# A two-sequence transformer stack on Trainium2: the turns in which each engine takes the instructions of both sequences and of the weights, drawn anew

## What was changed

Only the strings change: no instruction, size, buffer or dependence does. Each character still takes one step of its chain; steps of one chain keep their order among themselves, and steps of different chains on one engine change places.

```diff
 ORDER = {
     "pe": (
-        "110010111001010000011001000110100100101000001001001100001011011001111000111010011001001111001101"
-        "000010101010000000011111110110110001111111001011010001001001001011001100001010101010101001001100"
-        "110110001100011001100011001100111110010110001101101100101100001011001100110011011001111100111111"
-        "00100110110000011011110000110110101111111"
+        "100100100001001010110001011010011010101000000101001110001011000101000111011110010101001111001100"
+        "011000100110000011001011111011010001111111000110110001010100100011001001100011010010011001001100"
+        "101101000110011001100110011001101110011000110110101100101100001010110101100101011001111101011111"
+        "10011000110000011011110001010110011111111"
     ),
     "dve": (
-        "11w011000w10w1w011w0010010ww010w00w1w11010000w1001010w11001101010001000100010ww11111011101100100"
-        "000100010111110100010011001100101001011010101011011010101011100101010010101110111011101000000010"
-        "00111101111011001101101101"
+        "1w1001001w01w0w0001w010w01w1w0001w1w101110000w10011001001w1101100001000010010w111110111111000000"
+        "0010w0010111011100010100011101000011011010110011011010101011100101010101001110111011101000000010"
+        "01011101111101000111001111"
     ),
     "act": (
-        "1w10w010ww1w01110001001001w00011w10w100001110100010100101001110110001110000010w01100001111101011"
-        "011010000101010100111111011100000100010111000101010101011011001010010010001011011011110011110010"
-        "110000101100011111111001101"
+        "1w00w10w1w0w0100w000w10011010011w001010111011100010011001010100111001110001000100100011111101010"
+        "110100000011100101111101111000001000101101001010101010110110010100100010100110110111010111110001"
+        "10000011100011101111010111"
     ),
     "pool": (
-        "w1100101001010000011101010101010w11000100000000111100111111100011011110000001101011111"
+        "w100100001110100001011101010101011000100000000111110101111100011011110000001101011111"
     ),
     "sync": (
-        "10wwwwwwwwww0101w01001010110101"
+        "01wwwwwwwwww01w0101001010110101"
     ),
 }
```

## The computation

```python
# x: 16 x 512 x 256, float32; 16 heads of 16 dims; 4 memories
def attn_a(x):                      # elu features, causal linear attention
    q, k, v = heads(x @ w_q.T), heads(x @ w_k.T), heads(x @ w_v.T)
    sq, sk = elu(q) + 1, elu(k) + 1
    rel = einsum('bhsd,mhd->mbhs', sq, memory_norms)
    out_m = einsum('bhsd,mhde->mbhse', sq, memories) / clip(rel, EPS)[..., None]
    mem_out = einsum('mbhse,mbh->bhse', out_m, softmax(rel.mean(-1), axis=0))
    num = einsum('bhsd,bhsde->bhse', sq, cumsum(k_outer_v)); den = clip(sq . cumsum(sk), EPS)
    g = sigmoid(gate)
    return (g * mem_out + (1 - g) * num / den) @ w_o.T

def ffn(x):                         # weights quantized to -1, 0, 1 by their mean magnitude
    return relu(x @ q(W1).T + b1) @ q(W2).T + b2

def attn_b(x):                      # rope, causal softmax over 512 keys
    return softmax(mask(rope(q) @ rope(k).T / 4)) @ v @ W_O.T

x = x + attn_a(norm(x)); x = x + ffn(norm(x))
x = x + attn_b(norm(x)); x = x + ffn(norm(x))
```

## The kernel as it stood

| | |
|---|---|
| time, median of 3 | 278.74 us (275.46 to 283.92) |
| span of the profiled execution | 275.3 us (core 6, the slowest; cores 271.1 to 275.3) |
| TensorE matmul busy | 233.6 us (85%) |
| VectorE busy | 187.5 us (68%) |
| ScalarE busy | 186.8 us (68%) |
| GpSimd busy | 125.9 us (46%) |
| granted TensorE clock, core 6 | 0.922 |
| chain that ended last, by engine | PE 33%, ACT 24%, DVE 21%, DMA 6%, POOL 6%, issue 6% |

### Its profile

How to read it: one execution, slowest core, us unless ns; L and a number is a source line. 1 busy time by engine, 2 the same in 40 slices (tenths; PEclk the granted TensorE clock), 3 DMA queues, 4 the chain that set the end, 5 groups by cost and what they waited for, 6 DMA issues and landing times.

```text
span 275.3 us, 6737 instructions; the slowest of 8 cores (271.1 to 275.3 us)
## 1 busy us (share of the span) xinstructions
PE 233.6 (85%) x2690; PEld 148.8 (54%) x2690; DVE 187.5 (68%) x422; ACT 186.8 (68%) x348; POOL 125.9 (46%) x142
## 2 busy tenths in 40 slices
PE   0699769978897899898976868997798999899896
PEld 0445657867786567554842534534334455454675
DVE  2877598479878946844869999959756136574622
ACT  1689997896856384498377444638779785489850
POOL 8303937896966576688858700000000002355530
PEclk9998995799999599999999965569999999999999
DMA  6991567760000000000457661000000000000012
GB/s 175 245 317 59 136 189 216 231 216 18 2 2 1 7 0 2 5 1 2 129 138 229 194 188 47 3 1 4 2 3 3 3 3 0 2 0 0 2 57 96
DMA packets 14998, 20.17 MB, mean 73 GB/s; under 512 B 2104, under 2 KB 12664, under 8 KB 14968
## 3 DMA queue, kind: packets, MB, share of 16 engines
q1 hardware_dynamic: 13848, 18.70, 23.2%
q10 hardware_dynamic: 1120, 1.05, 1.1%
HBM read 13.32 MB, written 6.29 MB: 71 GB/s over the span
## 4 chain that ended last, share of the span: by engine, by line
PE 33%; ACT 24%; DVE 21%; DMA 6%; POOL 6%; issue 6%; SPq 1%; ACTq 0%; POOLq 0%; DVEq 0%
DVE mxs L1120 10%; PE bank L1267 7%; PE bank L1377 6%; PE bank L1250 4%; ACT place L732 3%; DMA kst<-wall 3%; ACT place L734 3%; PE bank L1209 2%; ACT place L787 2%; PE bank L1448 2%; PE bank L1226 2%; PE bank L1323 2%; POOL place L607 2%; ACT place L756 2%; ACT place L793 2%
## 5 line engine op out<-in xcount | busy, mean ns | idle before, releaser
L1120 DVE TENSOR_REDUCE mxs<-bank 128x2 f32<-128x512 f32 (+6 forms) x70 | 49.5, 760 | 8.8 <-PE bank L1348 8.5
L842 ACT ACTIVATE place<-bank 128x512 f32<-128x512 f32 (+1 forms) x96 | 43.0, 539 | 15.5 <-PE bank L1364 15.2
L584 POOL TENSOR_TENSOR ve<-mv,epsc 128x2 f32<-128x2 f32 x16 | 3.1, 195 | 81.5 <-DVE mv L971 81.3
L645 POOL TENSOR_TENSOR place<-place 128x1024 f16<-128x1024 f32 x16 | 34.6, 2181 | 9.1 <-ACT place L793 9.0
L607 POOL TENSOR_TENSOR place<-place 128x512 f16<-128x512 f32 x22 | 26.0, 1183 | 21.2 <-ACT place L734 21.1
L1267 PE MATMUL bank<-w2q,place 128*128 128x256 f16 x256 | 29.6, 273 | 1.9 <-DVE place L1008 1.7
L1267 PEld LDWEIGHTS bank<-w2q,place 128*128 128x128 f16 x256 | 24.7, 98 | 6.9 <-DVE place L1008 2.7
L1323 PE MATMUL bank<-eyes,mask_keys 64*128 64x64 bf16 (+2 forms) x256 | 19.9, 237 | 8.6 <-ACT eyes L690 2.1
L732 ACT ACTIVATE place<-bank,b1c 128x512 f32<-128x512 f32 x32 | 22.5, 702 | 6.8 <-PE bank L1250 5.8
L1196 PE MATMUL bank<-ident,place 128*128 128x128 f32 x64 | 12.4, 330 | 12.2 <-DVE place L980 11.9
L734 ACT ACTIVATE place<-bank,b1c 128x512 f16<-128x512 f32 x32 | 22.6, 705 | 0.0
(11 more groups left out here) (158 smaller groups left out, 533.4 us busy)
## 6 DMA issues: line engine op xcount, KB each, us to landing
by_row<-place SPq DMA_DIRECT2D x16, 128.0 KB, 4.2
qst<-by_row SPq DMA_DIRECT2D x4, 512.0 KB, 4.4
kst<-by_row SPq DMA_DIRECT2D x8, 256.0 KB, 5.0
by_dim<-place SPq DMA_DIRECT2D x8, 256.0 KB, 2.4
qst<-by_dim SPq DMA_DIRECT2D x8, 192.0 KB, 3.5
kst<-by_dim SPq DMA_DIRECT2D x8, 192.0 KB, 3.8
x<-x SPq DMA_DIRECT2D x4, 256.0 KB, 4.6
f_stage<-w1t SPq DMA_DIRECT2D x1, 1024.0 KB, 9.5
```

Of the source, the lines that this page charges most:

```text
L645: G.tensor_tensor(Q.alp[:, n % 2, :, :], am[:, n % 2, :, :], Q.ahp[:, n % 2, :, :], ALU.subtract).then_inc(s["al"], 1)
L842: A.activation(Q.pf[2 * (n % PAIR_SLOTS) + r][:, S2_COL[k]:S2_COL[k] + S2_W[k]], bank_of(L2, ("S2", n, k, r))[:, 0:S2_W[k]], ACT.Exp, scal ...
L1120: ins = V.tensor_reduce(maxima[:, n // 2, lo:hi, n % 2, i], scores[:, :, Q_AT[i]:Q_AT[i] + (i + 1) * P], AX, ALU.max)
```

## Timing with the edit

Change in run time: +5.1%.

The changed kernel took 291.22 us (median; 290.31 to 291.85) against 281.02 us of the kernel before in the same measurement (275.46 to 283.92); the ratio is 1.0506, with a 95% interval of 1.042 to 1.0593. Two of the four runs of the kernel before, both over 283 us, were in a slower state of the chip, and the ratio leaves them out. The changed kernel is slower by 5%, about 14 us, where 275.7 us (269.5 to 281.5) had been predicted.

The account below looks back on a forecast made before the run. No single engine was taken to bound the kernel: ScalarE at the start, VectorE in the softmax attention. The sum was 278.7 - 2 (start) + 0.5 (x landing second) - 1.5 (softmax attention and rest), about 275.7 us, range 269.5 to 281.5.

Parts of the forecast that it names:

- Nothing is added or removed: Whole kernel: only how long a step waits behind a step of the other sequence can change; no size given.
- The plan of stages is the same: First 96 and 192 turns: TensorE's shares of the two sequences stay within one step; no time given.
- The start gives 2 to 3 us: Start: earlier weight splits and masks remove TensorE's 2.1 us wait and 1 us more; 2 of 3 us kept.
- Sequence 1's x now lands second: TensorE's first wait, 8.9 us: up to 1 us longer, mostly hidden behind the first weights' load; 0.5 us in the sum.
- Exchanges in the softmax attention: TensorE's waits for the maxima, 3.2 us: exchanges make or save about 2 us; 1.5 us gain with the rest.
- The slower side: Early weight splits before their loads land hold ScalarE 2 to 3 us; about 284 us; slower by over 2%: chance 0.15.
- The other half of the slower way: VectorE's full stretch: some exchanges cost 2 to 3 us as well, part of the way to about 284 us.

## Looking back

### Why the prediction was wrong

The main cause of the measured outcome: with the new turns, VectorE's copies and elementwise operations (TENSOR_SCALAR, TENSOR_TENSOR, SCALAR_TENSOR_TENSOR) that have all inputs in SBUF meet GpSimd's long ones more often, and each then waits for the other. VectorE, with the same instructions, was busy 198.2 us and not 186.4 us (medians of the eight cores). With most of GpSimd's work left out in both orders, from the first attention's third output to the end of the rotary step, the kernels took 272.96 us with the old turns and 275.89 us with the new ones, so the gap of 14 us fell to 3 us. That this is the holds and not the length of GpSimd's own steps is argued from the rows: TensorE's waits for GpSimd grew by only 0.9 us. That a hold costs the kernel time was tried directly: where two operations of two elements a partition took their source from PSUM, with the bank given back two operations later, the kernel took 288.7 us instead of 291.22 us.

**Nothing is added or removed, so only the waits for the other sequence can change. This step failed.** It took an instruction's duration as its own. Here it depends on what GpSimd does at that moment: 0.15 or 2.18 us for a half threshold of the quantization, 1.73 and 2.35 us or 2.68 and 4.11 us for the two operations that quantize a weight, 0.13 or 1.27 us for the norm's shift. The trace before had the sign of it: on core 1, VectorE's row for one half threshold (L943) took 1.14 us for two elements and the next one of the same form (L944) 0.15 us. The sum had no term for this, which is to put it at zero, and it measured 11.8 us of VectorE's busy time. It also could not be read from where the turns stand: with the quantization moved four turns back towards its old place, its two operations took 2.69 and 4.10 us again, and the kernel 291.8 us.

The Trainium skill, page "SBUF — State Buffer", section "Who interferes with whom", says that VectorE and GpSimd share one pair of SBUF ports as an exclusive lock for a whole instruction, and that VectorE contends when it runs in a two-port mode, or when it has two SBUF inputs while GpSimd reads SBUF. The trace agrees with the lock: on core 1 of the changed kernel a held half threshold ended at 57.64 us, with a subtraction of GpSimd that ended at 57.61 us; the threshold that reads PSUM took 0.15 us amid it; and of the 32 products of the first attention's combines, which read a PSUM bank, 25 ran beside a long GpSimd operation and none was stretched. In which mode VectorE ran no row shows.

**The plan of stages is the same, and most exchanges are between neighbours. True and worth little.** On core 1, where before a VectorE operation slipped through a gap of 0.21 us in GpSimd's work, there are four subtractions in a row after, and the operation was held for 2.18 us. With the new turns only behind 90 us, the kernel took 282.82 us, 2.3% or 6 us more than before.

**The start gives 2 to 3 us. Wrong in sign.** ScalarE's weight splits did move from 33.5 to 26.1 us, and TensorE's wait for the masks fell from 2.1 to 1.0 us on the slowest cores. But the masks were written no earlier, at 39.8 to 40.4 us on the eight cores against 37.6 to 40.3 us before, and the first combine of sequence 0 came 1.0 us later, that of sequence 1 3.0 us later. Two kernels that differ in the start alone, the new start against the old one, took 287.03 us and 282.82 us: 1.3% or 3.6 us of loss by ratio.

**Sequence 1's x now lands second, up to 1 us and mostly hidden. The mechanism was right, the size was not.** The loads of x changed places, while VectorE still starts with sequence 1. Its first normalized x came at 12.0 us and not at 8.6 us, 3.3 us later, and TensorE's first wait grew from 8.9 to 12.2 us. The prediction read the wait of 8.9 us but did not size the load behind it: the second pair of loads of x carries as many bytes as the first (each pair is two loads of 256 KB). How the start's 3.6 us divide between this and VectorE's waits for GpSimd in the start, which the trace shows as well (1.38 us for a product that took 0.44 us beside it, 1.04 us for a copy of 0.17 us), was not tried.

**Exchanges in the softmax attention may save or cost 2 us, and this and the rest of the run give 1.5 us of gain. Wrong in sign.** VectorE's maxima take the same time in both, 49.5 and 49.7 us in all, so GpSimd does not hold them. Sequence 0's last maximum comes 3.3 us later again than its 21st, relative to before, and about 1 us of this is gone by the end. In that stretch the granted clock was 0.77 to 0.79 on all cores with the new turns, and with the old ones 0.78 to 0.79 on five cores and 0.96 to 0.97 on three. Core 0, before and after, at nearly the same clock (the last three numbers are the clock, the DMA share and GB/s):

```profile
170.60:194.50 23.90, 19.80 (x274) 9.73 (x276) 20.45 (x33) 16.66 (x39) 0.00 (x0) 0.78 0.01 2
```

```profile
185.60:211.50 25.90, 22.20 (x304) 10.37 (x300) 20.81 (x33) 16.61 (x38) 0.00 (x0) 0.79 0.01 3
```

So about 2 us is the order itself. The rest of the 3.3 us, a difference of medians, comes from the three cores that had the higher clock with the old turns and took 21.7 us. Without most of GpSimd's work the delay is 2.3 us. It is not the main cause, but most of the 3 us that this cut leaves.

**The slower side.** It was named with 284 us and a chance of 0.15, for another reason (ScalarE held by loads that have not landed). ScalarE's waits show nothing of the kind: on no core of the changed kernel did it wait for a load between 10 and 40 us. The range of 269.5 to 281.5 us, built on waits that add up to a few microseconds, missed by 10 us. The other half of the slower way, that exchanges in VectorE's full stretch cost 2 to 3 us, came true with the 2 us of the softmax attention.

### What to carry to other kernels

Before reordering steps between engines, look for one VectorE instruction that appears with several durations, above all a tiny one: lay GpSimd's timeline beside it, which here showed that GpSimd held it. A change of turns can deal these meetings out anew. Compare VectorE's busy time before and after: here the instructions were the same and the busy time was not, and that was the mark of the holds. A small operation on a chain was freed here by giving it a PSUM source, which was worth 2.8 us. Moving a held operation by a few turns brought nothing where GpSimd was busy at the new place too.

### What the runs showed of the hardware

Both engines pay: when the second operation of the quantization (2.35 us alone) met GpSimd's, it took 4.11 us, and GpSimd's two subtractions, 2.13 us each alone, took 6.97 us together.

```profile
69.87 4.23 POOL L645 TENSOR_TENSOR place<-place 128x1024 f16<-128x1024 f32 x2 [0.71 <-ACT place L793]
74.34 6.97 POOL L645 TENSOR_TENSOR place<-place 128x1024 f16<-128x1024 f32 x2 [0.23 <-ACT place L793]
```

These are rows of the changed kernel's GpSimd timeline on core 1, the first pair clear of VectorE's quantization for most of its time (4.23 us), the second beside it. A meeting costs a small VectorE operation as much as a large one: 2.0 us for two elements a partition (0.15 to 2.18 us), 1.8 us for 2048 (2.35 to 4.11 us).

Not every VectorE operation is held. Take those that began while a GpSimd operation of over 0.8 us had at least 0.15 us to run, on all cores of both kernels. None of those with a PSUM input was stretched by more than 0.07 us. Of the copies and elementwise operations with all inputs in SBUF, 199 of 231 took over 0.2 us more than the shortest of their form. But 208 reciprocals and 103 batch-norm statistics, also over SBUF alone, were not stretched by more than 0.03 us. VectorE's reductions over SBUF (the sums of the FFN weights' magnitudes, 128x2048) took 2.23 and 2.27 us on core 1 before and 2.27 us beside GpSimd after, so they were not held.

____

* **EXERCISE**:
Which of the lines in the data hold the string "grew"? Report each of them by copying it.

* **ANSWER BOX**:
The main cause of the measured outcome: with the new turns, VectorE's copies and elementwise operations (TENSOR_SCALAR, TENSOR_TENSOR, SCALAR_TENSOR_TENSOR) that have all inputs in SBUF meet GpSimd's long ones more often, and each then waits for the other. VectorE, with the same instructions, was busy 198.2 us and not 186.4 us (medians of the eight cores). With most of GpSimd's work left out in both orders, from the first attention's third output to the end of the rotary step, the kernels took 272.96 us with the old turns and 275.89 us with the new ones, so the gap of 14 us fell to 3 us. That this is the holds and not the length of GpSimd's own steps is argued from the rows: TensorE's waits for GpSimd grew by only 0.9 us. That a hold costs the kernel time was tried directly: where two operations of two elements a partition took their source from PSUM, with the bank given back two operations later, the kernel took 288.7 us instead of 291.22 us.
**Sequence 1's x now lands second, up to 1 us and mostly hidden. The mechanism was right, the size was not.** The loads of x changed places, while VectorE still starts with sequence 1. Its first normalized x came at 12.0 us and not at 8.6 us, 3.3 us later, and TensorE's first wait grew from 8.9 to 12.2 us. The prediction read the wait of 8.9 us but did not size the load behind it: the second pair of loads of x carries as many bytes as the first (each pair is two loads of 256 KB). How the start's 3.6 us divide between this and VectorE's waits for GpSimd in the start, which the trace shows as well (1.38 us for a product that took 0.44 us beside it, 1.04 us for a copy of 0.17 us), was not tried.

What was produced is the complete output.